In 1925 Oklahoma A&M College was a fledgling in the world of universities and statistics was newborn among academic disciplines. Although the word statistics appeared for the first in the Encyclopedia Britannica in 1797 (See Boorstin[1]), statistics as an academic discipline had not advanced very far by 1900. True, Karl Pearson had lectured on statistics at Gresham College, London from 1890 to 1893 and at University College, London from 1894 to 1896. Pearson had established the Biometrics laboratory in 1895 and with Francis Galton had established the journal Biometrika in 1901.
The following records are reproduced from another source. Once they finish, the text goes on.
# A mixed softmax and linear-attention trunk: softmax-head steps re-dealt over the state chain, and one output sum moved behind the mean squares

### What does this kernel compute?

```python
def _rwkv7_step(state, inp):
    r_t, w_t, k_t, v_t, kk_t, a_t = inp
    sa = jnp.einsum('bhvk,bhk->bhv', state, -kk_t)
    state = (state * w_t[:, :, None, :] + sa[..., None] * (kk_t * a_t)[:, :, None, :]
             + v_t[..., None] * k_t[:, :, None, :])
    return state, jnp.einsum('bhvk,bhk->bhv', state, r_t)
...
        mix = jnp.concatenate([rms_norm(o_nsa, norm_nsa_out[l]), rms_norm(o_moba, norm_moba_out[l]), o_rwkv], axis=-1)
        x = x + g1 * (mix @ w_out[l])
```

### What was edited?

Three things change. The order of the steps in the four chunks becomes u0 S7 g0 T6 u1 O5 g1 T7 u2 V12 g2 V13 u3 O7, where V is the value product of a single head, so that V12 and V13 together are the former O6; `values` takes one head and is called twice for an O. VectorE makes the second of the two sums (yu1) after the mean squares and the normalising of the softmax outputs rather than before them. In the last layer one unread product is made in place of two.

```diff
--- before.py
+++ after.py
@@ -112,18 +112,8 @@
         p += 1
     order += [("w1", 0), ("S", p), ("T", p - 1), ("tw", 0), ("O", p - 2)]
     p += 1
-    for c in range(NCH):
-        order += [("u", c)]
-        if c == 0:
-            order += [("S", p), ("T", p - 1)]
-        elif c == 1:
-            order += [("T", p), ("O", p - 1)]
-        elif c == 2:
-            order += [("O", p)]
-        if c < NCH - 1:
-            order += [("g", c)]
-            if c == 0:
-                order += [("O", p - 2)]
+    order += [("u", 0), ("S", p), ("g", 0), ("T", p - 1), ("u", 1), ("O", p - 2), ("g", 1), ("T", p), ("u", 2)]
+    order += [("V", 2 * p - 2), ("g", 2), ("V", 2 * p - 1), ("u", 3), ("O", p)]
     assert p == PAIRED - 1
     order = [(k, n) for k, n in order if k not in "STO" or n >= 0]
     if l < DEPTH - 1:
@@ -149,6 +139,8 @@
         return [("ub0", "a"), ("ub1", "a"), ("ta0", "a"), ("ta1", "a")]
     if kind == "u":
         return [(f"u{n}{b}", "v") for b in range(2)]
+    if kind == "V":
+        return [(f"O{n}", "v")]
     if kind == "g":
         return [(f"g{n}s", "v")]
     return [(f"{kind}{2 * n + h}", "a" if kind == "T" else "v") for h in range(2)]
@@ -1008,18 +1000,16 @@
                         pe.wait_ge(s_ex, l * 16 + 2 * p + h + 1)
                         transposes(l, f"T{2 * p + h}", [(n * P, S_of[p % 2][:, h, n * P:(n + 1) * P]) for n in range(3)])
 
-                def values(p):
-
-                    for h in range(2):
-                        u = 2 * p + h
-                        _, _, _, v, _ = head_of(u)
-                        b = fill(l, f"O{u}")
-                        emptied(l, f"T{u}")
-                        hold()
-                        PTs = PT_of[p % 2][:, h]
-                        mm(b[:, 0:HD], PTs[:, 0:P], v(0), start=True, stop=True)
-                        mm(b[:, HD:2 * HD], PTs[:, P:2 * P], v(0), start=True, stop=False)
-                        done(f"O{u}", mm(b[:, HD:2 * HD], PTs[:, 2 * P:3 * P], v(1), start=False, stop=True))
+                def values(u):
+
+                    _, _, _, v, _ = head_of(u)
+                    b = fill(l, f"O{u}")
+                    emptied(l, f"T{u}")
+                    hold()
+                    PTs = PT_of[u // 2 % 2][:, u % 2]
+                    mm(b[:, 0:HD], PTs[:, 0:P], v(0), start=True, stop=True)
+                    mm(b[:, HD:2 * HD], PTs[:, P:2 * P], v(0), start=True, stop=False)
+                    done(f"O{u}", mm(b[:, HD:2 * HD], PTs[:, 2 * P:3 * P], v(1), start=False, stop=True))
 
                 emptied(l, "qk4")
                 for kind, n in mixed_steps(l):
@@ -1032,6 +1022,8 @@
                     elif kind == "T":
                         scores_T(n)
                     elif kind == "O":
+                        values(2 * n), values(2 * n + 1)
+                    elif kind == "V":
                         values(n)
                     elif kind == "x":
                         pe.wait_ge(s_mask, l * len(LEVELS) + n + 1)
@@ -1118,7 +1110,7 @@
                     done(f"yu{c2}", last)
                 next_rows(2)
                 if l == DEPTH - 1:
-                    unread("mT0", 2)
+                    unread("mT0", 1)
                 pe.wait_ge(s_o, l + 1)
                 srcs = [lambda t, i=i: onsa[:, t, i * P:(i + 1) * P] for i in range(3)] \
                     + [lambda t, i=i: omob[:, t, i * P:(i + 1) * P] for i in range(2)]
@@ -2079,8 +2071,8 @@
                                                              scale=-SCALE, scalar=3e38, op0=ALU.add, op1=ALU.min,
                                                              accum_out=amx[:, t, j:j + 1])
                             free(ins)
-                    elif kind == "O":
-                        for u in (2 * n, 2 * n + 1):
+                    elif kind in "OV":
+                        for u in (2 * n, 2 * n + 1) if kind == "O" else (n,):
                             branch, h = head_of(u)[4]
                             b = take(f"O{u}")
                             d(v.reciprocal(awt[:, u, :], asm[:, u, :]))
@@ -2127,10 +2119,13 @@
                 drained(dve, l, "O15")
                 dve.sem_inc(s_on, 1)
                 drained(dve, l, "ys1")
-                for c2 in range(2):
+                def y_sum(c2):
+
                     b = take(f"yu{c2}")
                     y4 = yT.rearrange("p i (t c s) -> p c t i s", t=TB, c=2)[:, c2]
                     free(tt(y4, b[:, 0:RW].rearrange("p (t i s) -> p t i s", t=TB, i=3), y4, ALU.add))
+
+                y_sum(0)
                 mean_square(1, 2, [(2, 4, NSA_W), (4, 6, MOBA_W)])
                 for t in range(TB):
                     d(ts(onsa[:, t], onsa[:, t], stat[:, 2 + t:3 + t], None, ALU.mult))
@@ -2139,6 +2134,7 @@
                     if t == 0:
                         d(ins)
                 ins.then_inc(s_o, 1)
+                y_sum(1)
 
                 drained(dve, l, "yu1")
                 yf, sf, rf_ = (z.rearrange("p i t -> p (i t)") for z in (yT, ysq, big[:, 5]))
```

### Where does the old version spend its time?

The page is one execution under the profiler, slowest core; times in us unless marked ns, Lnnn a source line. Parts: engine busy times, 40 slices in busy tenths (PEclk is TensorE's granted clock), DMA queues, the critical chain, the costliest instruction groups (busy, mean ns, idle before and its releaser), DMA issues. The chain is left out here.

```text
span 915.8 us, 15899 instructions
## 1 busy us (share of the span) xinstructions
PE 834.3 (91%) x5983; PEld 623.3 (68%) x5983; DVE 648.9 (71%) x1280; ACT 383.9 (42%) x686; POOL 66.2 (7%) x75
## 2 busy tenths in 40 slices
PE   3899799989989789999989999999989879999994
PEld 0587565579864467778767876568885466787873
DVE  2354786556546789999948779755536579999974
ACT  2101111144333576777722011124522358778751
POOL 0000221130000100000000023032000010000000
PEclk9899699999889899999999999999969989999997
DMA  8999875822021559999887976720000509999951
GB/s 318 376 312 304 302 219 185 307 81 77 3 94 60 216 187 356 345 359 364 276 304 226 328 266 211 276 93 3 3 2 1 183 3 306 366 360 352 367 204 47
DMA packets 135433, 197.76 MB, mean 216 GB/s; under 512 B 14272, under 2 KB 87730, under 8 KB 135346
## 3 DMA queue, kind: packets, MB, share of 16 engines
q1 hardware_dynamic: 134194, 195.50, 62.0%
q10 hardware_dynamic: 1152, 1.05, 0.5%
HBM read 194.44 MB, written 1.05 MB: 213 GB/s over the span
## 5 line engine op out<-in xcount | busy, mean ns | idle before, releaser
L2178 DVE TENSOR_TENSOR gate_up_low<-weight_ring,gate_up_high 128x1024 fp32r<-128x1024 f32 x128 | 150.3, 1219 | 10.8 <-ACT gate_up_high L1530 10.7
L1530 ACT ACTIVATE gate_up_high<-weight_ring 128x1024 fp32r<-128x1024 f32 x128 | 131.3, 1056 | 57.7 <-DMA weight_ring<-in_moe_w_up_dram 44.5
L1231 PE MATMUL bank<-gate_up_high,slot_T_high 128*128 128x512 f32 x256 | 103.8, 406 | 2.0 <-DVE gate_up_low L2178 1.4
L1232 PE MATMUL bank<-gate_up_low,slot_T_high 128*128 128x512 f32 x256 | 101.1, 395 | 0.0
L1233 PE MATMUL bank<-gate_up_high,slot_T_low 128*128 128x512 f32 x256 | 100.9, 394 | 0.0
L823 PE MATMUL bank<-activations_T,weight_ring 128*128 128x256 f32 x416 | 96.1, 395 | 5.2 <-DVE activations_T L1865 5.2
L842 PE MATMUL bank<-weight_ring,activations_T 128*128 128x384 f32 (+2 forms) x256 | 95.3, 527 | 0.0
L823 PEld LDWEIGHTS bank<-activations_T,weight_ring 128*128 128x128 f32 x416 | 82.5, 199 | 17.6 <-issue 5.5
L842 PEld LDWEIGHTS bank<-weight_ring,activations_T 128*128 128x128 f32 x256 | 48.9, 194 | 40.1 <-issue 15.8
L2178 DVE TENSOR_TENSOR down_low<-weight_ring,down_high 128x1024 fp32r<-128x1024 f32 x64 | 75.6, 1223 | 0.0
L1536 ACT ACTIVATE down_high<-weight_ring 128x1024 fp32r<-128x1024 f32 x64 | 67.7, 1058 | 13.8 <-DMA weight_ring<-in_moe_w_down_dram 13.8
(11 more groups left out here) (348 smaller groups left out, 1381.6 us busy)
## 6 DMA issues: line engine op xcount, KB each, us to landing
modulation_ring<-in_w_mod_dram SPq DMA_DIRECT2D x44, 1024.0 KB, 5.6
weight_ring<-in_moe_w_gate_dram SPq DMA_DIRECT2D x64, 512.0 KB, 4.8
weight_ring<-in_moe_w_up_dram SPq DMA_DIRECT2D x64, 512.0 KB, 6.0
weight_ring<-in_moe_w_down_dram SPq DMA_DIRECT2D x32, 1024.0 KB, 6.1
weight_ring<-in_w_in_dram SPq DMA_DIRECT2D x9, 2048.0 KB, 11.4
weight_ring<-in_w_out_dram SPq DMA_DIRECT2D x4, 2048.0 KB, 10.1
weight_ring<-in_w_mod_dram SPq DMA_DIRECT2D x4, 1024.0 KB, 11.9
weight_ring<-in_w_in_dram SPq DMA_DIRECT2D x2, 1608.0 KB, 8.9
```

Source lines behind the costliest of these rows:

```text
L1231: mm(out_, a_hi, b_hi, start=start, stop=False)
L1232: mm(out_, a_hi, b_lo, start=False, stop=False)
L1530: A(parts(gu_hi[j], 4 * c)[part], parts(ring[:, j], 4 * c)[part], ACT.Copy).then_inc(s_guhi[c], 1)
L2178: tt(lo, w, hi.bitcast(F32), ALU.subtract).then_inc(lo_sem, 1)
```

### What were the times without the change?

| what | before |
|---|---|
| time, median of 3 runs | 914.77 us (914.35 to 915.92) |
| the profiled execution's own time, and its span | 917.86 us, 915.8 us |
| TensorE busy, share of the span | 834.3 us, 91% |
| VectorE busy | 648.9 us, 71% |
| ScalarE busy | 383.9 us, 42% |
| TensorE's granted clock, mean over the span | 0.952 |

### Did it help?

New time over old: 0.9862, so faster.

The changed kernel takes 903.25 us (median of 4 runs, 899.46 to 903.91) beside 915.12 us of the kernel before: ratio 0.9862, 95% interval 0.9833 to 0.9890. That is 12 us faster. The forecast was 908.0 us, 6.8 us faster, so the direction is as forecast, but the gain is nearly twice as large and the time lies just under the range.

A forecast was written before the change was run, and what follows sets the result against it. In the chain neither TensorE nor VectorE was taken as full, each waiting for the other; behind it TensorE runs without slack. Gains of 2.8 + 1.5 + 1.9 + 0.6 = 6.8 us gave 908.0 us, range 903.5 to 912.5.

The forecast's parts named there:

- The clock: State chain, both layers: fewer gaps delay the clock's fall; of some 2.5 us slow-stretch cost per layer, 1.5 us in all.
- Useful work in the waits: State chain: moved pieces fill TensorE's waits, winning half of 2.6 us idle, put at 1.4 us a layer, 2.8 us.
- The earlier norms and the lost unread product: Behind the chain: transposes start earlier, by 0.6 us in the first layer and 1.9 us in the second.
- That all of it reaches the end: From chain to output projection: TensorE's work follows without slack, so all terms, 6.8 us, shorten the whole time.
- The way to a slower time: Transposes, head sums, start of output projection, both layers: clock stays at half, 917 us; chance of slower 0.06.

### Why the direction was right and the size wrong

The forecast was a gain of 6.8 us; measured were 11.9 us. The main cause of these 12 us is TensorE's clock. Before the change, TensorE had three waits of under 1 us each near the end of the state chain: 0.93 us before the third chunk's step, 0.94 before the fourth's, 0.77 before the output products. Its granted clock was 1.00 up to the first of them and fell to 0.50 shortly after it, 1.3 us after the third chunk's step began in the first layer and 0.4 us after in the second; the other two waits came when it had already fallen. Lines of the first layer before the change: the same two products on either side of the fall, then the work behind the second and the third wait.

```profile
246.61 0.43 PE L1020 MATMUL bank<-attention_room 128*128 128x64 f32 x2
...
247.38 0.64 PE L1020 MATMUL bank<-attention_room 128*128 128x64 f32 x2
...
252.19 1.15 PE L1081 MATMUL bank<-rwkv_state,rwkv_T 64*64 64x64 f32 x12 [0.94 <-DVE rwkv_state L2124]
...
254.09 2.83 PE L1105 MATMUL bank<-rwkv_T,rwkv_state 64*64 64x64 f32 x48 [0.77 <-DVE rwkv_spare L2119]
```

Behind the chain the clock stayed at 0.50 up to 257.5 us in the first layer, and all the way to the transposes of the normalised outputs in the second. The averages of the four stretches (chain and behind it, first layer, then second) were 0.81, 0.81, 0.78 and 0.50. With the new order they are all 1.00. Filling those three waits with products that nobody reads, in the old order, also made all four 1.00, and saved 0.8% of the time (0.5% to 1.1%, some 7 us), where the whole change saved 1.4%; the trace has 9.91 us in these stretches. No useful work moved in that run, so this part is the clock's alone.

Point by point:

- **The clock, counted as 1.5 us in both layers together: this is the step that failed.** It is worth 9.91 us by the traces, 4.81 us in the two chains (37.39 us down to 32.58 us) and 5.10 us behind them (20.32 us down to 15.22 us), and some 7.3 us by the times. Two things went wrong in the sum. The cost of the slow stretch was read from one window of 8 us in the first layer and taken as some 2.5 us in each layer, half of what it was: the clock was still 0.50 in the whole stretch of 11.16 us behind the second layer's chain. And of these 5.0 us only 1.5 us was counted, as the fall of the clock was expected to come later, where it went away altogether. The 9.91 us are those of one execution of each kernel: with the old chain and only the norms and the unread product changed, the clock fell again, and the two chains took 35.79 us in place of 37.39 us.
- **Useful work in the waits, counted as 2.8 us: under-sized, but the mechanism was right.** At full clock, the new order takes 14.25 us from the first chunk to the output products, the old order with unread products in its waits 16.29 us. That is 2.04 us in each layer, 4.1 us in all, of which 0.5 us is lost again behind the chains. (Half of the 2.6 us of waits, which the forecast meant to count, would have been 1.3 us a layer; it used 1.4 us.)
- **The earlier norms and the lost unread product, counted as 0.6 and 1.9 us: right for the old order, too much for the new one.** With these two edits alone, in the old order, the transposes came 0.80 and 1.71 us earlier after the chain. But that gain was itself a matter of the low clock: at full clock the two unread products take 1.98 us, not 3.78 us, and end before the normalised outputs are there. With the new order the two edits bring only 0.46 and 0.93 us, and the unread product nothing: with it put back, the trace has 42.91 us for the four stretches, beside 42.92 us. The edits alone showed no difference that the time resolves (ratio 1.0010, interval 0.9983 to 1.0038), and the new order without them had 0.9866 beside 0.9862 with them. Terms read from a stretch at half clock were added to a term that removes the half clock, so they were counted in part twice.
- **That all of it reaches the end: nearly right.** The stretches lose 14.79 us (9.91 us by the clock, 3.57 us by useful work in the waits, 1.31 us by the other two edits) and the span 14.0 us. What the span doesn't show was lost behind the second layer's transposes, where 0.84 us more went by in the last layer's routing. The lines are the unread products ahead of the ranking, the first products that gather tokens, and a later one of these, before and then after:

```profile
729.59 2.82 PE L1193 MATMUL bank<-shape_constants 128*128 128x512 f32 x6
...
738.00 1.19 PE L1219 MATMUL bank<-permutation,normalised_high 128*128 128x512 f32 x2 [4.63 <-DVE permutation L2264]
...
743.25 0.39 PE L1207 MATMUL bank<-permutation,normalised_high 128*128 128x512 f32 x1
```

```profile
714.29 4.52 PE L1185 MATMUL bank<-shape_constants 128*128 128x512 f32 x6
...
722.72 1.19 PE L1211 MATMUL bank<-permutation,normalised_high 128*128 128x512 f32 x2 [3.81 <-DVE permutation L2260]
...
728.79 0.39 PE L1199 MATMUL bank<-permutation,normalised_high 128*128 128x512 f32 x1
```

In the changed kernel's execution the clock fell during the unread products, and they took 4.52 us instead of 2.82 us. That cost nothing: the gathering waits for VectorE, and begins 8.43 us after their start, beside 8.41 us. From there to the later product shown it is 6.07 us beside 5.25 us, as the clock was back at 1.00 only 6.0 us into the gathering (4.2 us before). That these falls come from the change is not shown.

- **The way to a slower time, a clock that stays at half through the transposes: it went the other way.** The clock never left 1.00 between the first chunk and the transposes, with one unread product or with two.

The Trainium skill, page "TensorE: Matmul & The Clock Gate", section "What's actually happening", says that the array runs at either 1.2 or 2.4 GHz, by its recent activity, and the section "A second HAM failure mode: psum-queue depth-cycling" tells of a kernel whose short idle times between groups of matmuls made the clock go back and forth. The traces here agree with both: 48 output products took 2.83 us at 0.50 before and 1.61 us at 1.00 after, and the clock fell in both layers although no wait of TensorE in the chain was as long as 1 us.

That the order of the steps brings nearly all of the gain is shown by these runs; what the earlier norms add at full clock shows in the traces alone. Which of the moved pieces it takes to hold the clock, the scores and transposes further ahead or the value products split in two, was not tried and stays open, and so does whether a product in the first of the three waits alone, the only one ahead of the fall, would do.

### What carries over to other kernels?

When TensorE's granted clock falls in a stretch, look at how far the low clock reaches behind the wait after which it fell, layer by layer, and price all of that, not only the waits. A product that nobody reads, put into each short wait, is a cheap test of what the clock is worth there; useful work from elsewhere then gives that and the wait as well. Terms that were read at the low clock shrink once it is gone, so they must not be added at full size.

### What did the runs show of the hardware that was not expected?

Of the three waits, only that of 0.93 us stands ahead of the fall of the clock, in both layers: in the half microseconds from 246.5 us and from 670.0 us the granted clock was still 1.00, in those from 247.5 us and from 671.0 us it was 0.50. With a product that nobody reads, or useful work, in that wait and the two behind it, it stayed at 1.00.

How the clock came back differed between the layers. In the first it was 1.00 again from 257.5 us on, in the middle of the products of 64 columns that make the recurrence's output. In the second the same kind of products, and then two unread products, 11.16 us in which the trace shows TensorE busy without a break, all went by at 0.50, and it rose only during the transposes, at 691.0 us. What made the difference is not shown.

Upon the death of Francis Galton in 1911, Pearson accepted the Galton Chair of Eugenics at the bequest of Galton. In the same year he established a new department, the Department of Applied Statistics at University College. During the war years of World War I there was a suspension of progress in Pearson’s department but with the end of the war he set about trying to make mathematics useful to researchers on campus. This led him to the teaching of statistics and the first statistics course in the Mathematics Department was offered in 1914-1915.


In the early 1920’s Snedecor began a collaboration with Henry A. Wallace, editor of Wallace’s Farmer in Des Moines, Iowa. In the spring of 1924 Snedecor and Wallace organized a Saturday afternoon seminar for faculty members to study statistical methods. From these Saturday afternoon seminars came the publication in 1925 of Correlation and Machine Calculation by Wallace and Snedecor.


The year 1925 was a landmark year in statistics. In that year Pearson, 68 years of age, founded the Annals of Eugenics (now known as the Annals of Human Genetics). In the same year Fisher published a book of monumental importance, The Design of Experiments.  The following year the first course in statistics was offered at Oklahoma State University.